Citation : 2015 Latest Caselaw 4499 Del
Judgement Date : 29 June, 2015
* IN THE HIGH COURT OF DELHI AT NEW DELHI
+ CM(M) 34/2015 & CM 701/2015
% Reserved on: 19th May, 2015
Decided on: 29th June, 2015
SHANTI DEVI ... Petitioner
Through: Ms. Sonam Anand, Adv.
versus
KAILASH KUMAR VERMA ..... Respondent
Through: Mr. M.L. Sharma, Adv.
Coram:
HON'BLE MS. JUSTICE MUKTA GUPTA
MUKTA GUPTA, J.
1. Aggrieved by the order dated 11th November, 2014 dismissing an application of the petitioner Shanti Devi under Section 11 CPC, the petitioner prefers the present petition.

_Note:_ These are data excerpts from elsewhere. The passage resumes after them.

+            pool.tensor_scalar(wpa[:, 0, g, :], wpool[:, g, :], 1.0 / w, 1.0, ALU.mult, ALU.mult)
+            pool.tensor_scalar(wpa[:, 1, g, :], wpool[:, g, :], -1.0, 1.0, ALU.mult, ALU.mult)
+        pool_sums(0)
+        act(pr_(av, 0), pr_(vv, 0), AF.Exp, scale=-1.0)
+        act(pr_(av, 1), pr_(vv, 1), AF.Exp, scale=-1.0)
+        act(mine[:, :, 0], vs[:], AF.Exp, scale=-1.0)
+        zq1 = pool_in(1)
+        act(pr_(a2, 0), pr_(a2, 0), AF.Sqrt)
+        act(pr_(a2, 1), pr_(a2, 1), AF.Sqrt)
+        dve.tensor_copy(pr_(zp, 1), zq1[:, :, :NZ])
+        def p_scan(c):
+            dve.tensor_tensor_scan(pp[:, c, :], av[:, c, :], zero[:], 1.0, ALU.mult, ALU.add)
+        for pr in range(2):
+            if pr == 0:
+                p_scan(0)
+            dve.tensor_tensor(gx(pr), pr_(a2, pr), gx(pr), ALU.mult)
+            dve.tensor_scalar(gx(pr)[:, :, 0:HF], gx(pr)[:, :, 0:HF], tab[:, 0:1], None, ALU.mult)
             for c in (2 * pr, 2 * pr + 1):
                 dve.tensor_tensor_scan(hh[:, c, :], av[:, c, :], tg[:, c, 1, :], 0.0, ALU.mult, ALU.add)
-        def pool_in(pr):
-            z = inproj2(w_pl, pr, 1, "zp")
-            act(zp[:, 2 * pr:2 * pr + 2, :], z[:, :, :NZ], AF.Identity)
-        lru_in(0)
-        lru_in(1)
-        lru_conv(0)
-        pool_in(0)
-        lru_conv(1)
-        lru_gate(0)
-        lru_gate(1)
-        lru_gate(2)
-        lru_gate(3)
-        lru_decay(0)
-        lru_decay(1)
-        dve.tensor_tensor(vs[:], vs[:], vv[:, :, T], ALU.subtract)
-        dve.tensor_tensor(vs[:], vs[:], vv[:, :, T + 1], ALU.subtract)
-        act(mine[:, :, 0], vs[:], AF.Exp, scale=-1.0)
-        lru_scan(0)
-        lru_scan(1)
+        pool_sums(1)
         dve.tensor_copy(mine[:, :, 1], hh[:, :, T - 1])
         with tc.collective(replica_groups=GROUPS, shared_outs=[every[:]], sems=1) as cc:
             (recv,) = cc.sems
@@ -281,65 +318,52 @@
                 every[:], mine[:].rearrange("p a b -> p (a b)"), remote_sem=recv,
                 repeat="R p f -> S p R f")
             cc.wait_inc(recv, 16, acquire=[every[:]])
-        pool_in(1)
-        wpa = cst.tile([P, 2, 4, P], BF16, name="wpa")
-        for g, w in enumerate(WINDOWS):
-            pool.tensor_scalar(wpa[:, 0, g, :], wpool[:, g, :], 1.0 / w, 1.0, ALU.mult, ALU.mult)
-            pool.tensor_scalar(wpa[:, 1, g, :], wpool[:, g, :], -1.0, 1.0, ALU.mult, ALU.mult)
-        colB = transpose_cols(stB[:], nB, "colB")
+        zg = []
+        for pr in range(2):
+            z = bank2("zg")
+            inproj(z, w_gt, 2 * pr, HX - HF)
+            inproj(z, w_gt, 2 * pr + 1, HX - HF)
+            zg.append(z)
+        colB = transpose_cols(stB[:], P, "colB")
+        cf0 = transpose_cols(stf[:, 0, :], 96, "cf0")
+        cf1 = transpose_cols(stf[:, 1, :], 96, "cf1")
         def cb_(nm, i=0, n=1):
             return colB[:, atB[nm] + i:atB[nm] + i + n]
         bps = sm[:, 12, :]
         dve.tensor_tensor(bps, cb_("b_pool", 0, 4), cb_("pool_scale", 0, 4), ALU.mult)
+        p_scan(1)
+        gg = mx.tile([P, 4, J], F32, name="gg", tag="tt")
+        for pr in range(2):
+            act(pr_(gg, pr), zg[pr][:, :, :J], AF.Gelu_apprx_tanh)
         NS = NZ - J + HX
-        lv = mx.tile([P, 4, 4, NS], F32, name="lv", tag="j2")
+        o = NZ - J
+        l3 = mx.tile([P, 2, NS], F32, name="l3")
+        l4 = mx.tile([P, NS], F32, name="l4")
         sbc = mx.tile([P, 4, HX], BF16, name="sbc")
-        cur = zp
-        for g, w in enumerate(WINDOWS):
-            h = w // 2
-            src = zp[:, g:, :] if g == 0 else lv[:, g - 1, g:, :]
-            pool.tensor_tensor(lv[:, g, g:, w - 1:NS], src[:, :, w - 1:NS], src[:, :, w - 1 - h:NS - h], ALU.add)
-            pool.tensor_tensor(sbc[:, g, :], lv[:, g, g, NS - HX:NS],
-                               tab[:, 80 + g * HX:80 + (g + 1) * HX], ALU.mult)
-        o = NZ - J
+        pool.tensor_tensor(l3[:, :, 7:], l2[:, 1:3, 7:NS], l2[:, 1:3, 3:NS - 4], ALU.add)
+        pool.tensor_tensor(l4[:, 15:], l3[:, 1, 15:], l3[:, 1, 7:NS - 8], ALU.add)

2. A brief exposition of the facts is that Kailash Kumar Verma, the respondent herein filed a suit bearing No.1097/2006 against petitioner Shanti Devi seeking decree of permanent injunction restraining her from raising any construction in the property No. RZ-A-19, Sita Puri, Gali No.2, New Academy, Part-I, New Delhi admeasuring 100 sq.yds. (in short "the suit property"). In the said suit, Kailash Kumar claimed that he was the sole owner of the entire suit property on the basis of documents like agreement to sell, Will, receipt etc. dated 14th August, 1986. Shanti Devi filed a written statement contesting the suit mainly on the ground that the documents relied upon by Kailash Kumar were forged and fabricated and that the suit property
was jointly purchased by Kailash Kumar and deceased husband of Shanti Devi, who had equally contributed towards the consideration. It was not disputed that Shanti Devi along with her husband had been living in half portion of the suit property since August, 1986 and continued to live there even after her husband expired in the year 1993 in a road accident. During the pendency of Suit No.1097/2006, Kailash Kumar filed a subsequent suit being Suit No. 276/2008 later renumbered as 121/2013 against Shanti Devi seeking recovery of possession of 50 sq.yds. of the suit property and for damages at the rate of Rs.1800/- per month. In the subsequent suit also, Kailash Kumar claimed himself to be the owner of the entire property on the basis of same very documents which were relied upon by him in the former suit No.1097/2006. The cause of action paragraph in the two suits is identical. In the subsequent suit also Shanti Devi filed a written statement took the plea that the suit was barred by Order II Rule 2 CPC as the former suit pertaining to the same property and same cause of action had already been filed by Kailash Kumar and was pending. In October, 2008, Shanti Devi filed an amended written statement along with the counter claim in the former suit bearing No.1097/2006 and sought declaration that she was the owner of half portion i.e. 50 sq.yds. of the suit property which was under her possession/occupation. In the former suit the learned Civil Judge settled the following issues on 22nd April, 2009-
(i). Whether the plaintiff is entitled to seek relief of injunction against the defendant in respect of the portion shown red in the plan of the suit property, as prayed?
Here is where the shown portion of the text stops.